Ukiah sighed, scrubbing at his face. Max's questions were unfolding answers in his brain, huge and complex and instantly realized. It felt so weird to know something without learning it. Worse was trying to explain, because he couldn't just show the path he took to find the answer. “Our memories are genetic, which I guess is a good thing because our cells move around. What was a brain cell today might be a heart cell tomorrow, if I was shot in the chest. Actually, human brain cells are fairly fickle things to start with. Rennie gave me enough genetic material that my immune system could whomp the heck out of it and still have something to absorb. Basically the mouse was viral DNA, and not very happy about being handed over to me. There was a small biological war in my system, but we came to a truce, and I got the Pack's memories attached to my normal DNA sequence.”

“Yeah. Right. If your memories are genetic, why did you forget your fight with Haze?”

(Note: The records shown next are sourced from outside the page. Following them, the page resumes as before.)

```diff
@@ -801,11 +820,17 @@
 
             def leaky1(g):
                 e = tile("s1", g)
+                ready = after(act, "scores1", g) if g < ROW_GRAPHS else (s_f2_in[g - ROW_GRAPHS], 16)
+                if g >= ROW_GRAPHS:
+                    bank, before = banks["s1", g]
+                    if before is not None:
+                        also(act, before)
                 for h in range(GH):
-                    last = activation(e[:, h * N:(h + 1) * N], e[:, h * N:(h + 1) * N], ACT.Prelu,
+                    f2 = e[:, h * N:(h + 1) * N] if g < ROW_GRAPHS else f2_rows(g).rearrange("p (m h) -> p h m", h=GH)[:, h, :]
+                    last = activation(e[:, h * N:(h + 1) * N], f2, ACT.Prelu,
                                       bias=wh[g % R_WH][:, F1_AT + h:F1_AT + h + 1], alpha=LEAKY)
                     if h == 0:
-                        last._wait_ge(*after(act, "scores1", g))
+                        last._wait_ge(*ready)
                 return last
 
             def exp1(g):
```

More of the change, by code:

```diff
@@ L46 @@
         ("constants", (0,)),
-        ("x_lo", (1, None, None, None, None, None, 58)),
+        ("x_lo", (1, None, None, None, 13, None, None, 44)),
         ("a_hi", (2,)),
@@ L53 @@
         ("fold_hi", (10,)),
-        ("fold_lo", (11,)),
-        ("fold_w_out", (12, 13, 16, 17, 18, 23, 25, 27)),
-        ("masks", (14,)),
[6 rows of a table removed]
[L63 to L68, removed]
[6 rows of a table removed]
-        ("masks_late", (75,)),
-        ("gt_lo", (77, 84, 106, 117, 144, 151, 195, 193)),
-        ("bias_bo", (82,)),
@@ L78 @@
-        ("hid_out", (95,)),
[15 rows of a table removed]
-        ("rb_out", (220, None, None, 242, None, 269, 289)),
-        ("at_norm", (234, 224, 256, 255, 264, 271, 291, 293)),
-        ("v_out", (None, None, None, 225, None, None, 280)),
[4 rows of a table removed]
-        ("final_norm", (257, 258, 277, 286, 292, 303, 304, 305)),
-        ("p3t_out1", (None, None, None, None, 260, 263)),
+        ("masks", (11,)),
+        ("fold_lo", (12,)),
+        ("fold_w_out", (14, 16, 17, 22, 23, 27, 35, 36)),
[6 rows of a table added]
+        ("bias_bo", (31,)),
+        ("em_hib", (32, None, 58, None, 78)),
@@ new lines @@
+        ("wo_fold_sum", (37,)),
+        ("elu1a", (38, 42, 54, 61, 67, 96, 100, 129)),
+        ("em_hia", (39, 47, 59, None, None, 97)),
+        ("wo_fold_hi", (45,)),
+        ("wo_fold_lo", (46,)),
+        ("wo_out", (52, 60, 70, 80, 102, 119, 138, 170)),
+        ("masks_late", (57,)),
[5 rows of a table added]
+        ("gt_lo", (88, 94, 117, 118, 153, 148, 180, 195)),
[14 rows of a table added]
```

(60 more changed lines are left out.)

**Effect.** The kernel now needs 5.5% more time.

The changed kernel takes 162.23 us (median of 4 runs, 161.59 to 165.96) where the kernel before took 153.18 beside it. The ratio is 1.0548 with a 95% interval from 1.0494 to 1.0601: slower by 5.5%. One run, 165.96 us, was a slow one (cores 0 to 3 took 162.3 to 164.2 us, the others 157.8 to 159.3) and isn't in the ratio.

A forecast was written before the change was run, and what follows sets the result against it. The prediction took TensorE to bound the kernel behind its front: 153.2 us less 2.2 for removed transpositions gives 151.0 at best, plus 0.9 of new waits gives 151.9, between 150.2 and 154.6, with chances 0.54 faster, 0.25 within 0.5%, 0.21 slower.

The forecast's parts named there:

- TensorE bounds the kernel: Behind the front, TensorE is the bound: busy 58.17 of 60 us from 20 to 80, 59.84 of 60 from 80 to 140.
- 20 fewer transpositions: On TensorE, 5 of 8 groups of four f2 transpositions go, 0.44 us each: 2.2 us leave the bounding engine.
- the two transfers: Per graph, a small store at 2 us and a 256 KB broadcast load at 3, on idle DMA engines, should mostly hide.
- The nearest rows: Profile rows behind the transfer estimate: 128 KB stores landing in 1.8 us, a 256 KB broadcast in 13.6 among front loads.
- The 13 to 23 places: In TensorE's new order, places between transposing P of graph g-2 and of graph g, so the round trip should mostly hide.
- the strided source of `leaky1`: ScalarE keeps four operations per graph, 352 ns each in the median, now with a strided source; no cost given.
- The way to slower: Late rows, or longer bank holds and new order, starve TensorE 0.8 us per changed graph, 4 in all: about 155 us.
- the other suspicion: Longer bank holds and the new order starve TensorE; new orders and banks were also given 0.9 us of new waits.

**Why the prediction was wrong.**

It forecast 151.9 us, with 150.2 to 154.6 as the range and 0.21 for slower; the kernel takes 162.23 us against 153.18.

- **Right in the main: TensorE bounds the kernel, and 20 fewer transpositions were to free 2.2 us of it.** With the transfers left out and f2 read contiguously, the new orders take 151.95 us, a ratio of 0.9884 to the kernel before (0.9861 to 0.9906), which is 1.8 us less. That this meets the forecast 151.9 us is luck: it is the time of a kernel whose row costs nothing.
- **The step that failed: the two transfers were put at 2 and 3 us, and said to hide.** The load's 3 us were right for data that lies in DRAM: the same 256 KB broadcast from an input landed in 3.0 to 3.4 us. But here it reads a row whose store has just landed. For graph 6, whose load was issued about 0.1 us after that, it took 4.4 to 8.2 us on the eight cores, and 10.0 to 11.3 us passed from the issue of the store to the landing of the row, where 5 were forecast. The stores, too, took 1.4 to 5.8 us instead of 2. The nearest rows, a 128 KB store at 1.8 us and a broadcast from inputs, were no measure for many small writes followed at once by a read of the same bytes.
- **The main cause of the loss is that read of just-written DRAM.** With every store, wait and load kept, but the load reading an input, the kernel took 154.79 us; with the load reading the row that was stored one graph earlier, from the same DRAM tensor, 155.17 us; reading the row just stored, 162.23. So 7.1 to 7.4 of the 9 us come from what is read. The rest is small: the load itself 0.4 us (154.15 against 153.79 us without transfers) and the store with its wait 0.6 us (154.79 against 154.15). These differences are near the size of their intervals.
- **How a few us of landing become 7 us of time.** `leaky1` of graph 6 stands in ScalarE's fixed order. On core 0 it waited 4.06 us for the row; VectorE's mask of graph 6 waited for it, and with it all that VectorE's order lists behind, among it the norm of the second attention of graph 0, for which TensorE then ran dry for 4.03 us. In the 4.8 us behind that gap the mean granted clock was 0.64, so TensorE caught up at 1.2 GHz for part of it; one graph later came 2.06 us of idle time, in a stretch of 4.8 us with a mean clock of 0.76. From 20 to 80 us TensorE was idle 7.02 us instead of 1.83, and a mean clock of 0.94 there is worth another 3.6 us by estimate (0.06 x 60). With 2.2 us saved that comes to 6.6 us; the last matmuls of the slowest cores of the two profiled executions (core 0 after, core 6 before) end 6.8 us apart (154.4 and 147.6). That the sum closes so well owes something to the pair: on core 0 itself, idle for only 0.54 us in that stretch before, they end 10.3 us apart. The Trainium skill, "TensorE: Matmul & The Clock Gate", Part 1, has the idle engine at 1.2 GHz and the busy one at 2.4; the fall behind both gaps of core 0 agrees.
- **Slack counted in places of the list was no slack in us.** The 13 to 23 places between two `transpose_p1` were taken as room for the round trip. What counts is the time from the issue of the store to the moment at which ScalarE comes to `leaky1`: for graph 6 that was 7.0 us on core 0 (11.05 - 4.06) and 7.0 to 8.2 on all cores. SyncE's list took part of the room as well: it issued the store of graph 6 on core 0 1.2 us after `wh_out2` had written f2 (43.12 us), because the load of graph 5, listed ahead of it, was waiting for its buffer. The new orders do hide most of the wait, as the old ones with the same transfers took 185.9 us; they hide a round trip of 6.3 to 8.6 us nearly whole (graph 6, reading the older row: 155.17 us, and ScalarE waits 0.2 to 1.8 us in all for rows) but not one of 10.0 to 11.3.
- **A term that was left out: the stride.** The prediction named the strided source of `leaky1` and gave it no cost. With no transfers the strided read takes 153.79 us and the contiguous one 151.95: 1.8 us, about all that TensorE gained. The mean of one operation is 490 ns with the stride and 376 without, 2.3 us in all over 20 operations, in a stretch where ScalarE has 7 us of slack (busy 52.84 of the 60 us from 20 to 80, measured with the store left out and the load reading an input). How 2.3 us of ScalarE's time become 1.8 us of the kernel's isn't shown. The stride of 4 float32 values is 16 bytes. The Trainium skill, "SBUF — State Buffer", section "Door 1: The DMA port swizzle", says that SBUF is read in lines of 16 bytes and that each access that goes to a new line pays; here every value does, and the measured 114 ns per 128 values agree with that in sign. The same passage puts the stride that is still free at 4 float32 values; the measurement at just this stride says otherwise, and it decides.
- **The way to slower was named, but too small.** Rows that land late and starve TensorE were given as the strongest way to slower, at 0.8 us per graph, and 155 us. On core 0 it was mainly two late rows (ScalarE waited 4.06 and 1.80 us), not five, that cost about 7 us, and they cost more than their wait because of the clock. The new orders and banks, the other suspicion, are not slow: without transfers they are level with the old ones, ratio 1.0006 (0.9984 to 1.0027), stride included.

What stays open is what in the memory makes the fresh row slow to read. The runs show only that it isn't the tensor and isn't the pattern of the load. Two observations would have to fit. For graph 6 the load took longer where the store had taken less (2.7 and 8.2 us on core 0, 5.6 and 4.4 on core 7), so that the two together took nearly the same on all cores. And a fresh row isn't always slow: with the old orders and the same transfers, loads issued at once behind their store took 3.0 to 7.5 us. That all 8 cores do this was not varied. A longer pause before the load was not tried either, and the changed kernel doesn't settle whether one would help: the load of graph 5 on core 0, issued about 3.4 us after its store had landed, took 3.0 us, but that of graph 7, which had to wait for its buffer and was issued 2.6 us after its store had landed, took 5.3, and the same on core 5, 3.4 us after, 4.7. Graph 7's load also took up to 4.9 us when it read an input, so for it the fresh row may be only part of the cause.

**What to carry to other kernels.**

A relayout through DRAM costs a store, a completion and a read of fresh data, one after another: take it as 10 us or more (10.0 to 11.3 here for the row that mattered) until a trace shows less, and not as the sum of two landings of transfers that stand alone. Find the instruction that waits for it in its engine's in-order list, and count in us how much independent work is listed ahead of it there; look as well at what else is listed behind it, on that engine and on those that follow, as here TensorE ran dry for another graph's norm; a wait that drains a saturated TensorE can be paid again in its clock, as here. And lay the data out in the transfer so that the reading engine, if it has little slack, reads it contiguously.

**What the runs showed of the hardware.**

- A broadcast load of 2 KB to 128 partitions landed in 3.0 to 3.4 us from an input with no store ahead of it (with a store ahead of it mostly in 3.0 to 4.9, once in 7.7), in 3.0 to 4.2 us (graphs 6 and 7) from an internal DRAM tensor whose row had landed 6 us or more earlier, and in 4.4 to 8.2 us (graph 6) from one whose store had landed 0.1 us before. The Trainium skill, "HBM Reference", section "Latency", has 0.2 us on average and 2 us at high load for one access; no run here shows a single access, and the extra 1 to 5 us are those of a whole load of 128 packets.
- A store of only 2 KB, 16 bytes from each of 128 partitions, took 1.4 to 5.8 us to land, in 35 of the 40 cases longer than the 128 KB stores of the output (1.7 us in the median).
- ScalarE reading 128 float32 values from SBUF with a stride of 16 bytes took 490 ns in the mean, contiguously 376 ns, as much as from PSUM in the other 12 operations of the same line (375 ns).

“It takes hours for memories to be coded down to the genetic level. The information is collected in the bloodstream, and the blood cells handle actual coding and dissemination, so eventually all the cells have the same memories. If you start to bleed, well, it's a crap shoot as to what you lose memory wise, and what you get back, if you can recollect the lost blood via a mouse. That's what happened to me in Schenley Park. I lost memories and got a lot back, but there's details missing. Everything slightly fuzzy. The cells holding that information probably died off, unable to survive being outside my body.”

“So you have all of Rennie Shaw's memories?”

“And Coyote's, who had infected Rennie, and my father's memories, who had infected Coyote, and his father's.” Eons of memories threaten to cascade out. The older memories were dark things, with no hint of emotions, no thoughts beyond eating and reproducing. Coyote's life as a true wolf was more comprehensible than the early generations of the Ontongard. It was like suddenly being able to communicate with pond scum, able to hear them think out budding, growing, stretching out to cover all available surface.

“You okay?”

“I think so. Basically, the Ontongard came to Earth to replace all life. My father, Prime, was a mutation in that he was an individual. He sabotaged the main invasion ship. He and another of his kind, called Hex, came to Earth on a scout ship, something he tried to stop but couldn't. They landed in Oregon, hundreds of years ago. There was nothing there but Native Americans with bows and arrows to stop them. With the technology on the scout ship, Hex
could have still wiped out everything on the planet. So Prime blew up the ship. Only Hex figured out what was happening, and killed Prime. In sheer desperation, my father infected Coyote, to carry on the battle.”